Die Drohungen der Politik, zuletzt des Gesundheitsministers Daniel Bahr (FDP), verfehlten damit ihre Wirkung nicht. Diskutiert werden in Berlin eine Verschärfung der Vorstandshaftung und Bußgelder für rechtswidriges Verhaltern einer Kasse "in nennenswerter Größenordnung", wie sie der Unionsgesundheitsexperte Johannes Singhammer (CSU) forderte. Viele Krankenkassen hatten Kunden der City BKK abgewimmelt. Die Kasse wurde von der Aufsicht zum 1. Juli geschlossen.

Um neue Warteschlangen zu vermeiden, sollen zusätzliche Beratungsstellen eingerichtet, die Zahl der Berater in den Servicestellen und bei den telefonischen Hotlines der Versicherungen aufgestockt und die Öffnungszeiten verlängert werden. Einige Krankenkassen wie die Techniker (TK) in Hamburg hatten dies bereits in den vergangenen Tagen getan. Nach den Berichten der Kassenvertreter haben inzwischen über 40.000 der zuletzt 167.000 Versicherten der City BKK eine neue Kasse gefunden.

Der Spitzenverband in der gesetzlichen Krankenversicherung (GKV) betonte, dass am Ende kein Versicherter ohne Versicherungsschutz bleiben werde. Bis zum 30. Juni bleibe die Versichertenkarte der City BKK gültig. Außerdem würden Versicherte, die bis zum 14. Juli ihr Wahlrecht nicht ausgeübt haben, automatisch von ihrem Arbeitgeber, der Rentenversicherung oder der Arbeitsagentur bei der Kasse angemeldet, wo er vor der City BKK versichert war. Lässt sich diese nicht ermitteln, wählt der Arbeitgeber eine andere Kasse.

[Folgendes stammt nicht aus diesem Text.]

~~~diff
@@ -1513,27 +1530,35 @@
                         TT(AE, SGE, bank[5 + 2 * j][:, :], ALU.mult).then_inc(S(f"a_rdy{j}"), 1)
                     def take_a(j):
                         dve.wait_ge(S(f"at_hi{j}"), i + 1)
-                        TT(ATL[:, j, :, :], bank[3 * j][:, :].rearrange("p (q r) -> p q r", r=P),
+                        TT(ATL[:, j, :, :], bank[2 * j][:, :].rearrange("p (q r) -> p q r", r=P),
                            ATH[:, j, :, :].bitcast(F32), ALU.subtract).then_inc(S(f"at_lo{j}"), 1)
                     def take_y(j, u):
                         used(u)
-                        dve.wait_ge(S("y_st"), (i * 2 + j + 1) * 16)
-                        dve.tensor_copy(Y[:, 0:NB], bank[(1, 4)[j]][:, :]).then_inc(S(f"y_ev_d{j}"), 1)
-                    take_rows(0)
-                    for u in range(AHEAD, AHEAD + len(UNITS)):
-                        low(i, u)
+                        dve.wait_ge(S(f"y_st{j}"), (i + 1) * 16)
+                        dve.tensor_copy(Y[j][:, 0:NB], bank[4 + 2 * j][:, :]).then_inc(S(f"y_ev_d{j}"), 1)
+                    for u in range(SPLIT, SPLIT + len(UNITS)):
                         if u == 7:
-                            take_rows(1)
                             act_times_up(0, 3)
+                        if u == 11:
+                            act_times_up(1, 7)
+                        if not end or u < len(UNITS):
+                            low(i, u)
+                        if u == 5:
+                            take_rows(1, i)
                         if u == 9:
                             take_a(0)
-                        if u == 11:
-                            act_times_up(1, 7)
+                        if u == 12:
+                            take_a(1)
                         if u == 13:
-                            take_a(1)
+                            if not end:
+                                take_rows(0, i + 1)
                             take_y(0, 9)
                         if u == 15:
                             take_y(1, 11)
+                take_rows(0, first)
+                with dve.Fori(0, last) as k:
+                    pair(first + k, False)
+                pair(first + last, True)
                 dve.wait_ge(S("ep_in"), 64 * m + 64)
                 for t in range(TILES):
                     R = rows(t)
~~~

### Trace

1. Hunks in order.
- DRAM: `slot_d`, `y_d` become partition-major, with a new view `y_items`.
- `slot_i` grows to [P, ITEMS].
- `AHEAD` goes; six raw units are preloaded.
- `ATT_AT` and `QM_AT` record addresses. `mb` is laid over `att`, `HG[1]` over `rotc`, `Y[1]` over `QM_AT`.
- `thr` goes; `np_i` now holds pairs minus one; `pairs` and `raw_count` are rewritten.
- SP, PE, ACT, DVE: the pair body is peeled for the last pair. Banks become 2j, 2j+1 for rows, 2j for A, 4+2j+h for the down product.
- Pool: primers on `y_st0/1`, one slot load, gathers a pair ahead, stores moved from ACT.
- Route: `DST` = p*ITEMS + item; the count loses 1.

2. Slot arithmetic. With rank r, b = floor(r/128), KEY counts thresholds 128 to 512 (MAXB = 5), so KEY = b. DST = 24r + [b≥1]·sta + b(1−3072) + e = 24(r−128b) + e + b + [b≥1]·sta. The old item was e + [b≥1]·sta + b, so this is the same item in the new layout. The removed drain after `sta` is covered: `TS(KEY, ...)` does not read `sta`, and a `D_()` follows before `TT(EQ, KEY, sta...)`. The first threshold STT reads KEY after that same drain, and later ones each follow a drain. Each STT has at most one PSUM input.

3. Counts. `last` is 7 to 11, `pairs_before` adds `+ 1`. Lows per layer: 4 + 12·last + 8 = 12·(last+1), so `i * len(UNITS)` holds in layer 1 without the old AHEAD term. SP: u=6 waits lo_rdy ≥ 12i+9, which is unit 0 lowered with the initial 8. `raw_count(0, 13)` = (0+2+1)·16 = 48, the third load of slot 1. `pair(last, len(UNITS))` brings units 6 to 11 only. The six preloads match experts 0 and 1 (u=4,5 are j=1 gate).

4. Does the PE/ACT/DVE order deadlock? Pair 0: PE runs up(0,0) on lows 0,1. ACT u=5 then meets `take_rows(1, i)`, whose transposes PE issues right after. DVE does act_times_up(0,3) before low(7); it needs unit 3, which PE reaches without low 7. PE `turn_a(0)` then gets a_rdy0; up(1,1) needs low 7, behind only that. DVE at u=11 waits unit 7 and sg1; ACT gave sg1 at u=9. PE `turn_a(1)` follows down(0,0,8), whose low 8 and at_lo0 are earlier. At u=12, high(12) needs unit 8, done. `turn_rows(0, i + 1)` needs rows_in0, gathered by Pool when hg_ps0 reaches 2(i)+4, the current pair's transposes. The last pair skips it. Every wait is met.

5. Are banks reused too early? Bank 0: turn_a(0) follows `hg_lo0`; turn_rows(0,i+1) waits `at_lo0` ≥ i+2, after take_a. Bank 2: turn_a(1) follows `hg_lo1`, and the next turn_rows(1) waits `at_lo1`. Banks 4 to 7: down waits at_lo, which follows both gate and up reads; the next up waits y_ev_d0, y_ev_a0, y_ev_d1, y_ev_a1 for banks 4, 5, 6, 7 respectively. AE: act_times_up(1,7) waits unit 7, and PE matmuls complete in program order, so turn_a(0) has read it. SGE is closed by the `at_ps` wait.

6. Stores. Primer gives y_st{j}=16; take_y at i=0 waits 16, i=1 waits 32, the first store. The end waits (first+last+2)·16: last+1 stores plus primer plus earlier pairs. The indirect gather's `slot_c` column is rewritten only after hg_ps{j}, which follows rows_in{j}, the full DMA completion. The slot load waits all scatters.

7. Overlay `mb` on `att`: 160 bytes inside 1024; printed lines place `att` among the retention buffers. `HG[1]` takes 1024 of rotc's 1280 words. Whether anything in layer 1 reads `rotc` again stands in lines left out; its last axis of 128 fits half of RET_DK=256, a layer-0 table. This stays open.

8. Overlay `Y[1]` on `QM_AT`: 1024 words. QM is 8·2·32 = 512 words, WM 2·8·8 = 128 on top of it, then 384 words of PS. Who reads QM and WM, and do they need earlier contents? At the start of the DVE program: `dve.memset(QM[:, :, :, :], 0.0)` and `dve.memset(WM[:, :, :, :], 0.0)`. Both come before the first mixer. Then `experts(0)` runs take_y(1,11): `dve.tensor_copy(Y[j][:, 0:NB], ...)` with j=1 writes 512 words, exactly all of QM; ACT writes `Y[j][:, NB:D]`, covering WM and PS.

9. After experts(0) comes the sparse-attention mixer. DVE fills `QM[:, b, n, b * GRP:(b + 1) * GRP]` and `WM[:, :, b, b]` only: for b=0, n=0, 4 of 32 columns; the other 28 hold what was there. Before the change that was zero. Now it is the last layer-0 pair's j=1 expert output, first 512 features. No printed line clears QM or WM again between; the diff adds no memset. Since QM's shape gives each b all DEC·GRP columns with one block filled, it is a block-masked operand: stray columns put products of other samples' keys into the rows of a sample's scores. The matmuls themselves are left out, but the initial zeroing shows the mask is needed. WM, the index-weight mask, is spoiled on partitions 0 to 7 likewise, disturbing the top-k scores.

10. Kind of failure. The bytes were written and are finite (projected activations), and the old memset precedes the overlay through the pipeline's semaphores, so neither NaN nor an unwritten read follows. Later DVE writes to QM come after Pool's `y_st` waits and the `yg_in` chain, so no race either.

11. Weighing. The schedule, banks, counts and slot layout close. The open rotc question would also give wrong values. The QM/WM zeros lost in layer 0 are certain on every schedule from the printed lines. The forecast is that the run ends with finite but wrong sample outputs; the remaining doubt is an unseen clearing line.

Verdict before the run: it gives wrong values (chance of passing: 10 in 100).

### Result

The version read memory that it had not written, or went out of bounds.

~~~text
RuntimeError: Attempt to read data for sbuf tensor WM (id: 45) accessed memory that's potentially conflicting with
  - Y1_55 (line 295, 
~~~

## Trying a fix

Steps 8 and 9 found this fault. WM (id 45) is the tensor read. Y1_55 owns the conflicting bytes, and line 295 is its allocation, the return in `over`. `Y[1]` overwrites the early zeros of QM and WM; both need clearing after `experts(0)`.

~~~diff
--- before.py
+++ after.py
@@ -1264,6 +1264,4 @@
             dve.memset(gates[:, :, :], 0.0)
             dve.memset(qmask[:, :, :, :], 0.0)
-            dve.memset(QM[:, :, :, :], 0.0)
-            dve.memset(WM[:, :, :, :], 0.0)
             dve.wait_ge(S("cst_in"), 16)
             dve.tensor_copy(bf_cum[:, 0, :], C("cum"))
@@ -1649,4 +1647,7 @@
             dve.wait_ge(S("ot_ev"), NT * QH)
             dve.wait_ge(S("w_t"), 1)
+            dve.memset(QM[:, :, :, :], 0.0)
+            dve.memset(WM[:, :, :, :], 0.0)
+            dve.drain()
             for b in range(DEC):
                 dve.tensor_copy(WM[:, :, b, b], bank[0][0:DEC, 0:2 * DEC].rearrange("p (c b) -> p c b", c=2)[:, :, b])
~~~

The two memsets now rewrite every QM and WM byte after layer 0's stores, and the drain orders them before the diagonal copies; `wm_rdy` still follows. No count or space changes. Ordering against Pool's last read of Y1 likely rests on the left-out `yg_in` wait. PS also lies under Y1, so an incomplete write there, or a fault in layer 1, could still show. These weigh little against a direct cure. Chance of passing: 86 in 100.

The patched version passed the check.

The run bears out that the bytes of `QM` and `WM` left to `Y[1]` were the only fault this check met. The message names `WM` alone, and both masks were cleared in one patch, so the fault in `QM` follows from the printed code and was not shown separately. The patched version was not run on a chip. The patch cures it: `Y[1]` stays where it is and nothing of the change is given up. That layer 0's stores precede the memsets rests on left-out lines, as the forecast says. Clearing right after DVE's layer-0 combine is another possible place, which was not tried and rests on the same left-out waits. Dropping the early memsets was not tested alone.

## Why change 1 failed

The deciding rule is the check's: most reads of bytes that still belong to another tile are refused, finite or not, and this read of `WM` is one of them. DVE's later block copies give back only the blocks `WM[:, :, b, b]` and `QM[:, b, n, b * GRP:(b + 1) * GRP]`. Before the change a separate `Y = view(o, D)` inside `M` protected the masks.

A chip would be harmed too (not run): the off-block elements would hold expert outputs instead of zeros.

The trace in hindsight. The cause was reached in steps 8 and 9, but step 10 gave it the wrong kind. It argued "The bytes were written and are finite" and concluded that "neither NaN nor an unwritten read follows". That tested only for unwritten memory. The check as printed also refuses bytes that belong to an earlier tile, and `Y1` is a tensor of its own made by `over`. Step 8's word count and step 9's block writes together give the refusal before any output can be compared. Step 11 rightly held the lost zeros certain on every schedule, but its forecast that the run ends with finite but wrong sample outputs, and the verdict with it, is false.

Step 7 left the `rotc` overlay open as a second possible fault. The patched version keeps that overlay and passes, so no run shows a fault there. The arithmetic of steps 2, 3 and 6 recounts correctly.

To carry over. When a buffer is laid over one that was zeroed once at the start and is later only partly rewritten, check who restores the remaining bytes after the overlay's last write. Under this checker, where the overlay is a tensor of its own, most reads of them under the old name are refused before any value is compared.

Vorschläge des AOK-Bundesverbands fanden dagegen keine Mehrheit. Dieser wollte Verunsicherungen von Versicherten bei künftigen Schließungen von Kassen dadurch vermeiden, dass die schließende Kasse verpflichtet wird, jedem Versicherten sofort eine neue Kasse per Brief anzubieten. Vor allem der GKV-Spitzenverband lehnt dies als unzulässigen Eingriff in die Wahlfreiheit der Versicherten ab. Wie problemlose Kassenwechsel nun für den Fall weiterer Kasseninsolvenzen sicher gestellt werden können, wollen die Kassen weiter diskutieren.
Im Wahljahr 2013 drohen den Versicherten laut dem SPD-Experten Karl Lauterbach unterdessen eine Welle von Kasseninsolvenzen: "Genau in zwei Jahren werden wir die maximale Bewegung im Sinne der meisten Insolvenzen haben." Kostensteigerung von jeweils fünf Milliarden Euro kämen 2012 und 2013 auf die Kassen zu. Die Folge seien Zusatzbeiträge von 16 Euro pro Jahr im Schnitt - eine große Spannbreite führe aber zu reichlich Kassenwechsel und -insolvenzen. Grünen-Chefin Claudia Roth sagte, Geringverdiener und Ältere würden immer stärker zu Verlierern schwarz-gelber Gesundheitspolitik.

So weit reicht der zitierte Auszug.